Opening doors
So I've just come back from Startup Weekend MEGA in San Francisco. Hosted at the Microsoft campus in Mountain View, it was a high energy, intense 3 days of building companies from the ground up.
Anyway, as I dozed on the train from SF to Seattle passing through some of the most beautiful scenery i've seen in the whole world, (I had to take the train because I lost my passport a while ago so I can't fly anywhere - I know, totally stupid, who looses their own passport?!!) I started to recall my week in SF.
I managed to get myself invited to a private Verizon hackathon (verizon is one of America's biggest mobile networks), be invited to a private 'startup crawl' hosted by Zaarly (one of the hottest new startups in the US), was invited to dinner at the home of one of the board for MIT/Stanford Venture Lab, have intimate casual drinks and an invitation to Paris from the inventor of the concept of internet security, meet a developer who could transform my own company, be invited to Facebook's most recent launch party and met countless CEO's, VC's etc etc etc
Anyway, my point isn't to trumpet a succssful week of networking. Rather to analyse why I (a humble no-name) managed to end up in situations many would pay good money to be in. I've boiled it down to two things: the 'Kauffman scholar' tagline which appeared to give me instant credibility and secondly the way I approached new encounters.

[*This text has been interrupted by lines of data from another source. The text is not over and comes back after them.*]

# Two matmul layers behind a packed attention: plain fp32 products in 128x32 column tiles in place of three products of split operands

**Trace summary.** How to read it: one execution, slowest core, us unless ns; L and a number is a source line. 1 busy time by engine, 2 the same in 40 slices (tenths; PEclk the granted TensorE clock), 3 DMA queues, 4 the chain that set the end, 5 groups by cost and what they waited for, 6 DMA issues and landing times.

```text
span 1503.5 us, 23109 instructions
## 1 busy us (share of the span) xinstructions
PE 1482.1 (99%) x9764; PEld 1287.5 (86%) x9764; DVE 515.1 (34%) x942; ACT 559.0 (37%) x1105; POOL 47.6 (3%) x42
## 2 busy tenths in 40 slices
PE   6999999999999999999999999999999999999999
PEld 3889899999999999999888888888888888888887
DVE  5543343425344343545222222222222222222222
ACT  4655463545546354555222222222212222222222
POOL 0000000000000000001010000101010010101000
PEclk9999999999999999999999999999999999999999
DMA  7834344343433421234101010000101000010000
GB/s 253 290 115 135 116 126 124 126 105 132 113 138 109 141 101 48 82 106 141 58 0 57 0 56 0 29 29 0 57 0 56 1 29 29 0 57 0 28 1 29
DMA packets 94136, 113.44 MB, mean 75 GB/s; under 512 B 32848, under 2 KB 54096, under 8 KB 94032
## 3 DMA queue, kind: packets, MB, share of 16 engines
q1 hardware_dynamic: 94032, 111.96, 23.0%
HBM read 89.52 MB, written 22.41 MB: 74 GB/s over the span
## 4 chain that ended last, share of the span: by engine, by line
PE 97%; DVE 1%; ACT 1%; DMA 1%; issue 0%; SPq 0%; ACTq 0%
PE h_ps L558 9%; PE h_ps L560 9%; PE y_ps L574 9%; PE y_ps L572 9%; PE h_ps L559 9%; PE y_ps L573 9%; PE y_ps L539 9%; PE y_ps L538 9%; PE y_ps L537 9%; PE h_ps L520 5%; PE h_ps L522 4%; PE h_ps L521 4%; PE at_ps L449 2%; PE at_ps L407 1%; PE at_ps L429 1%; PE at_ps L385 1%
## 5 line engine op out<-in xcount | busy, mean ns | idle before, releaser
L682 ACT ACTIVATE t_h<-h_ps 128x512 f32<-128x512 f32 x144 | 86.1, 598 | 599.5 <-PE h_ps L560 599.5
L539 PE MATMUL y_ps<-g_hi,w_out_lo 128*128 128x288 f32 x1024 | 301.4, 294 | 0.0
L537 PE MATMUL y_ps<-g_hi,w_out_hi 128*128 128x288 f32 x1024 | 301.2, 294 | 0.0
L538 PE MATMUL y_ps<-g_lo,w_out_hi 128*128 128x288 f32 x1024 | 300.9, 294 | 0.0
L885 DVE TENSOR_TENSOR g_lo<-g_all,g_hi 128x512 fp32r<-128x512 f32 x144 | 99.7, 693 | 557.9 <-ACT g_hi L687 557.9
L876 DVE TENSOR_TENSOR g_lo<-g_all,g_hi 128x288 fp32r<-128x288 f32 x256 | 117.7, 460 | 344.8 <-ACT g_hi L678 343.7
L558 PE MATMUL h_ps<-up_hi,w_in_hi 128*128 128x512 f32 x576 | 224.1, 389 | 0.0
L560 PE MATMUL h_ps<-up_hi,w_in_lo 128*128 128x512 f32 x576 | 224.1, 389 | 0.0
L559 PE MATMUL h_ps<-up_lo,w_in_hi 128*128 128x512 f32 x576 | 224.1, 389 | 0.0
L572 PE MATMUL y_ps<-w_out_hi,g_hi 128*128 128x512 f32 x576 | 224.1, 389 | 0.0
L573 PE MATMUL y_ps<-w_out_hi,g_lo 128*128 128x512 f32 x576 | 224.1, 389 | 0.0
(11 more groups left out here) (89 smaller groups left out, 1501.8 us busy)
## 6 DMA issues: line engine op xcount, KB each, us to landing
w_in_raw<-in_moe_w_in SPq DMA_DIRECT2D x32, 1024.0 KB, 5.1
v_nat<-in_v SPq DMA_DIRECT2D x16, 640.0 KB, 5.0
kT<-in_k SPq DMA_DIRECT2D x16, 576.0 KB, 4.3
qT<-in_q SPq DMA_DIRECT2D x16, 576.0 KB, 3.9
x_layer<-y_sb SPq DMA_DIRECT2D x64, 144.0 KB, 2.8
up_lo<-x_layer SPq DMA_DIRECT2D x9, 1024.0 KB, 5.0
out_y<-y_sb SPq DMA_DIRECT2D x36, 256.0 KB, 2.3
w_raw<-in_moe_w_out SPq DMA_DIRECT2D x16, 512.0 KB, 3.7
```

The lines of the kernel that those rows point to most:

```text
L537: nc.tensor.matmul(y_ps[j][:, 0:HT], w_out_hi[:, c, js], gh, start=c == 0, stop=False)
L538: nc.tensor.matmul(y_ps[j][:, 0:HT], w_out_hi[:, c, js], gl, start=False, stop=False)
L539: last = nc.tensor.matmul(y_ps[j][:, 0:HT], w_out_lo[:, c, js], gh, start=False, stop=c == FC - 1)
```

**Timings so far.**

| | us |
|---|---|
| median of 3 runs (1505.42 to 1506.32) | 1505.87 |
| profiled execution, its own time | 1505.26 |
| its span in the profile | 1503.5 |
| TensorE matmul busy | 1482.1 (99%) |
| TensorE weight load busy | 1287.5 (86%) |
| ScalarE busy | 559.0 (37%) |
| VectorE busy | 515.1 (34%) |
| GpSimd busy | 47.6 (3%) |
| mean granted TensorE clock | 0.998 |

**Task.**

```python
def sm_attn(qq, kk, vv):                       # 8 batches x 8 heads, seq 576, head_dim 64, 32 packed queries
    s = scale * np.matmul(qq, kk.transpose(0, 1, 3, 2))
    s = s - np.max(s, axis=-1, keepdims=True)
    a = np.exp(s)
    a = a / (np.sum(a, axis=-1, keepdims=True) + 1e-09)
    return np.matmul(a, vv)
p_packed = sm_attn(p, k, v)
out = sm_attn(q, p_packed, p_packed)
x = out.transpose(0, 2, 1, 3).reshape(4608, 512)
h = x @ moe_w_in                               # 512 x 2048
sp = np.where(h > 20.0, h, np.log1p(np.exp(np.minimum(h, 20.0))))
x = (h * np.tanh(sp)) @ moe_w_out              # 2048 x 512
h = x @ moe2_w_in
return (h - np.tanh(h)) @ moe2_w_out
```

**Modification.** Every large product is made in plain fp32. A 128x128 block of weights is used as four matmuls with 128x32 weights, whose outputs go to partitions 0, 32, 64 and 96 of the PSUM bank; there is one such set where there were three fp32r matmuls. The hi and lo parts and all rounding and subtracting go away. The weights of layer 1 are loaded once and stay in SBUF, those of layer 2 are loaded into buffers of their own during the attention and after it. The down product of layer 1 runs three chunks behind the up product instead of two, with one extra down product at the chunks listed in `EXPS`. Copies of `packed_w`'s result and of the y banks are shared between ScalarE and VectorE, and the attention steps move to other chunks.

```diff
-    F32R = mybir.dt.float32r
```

Rather than think about what I could get out of people, I asked what I could give/do for them. Now, i'm not in a position of authority, I don't have a big network and I would hardly consider myself as having anything of value to give. But as it turns out I did, some of my most beneficial introductions came about by simply acting as a courier between Seattle and San Francisco. I offered to take things to SF for friends of friends. The gratitude I received in return came laden with open invitations to this, that or the other. There were other things I could offer, like introductions to people at Kauffman, a free house in the UK whenever they were passing through or even just buying coffee.
The thing I realised was that if I stopped worrying about how I might benefit from them and instead worried about how I could help them, then the returns were much bigger. So thats the lesson I learned this week. If you want doors to be opened for you - start opening doors for other people first.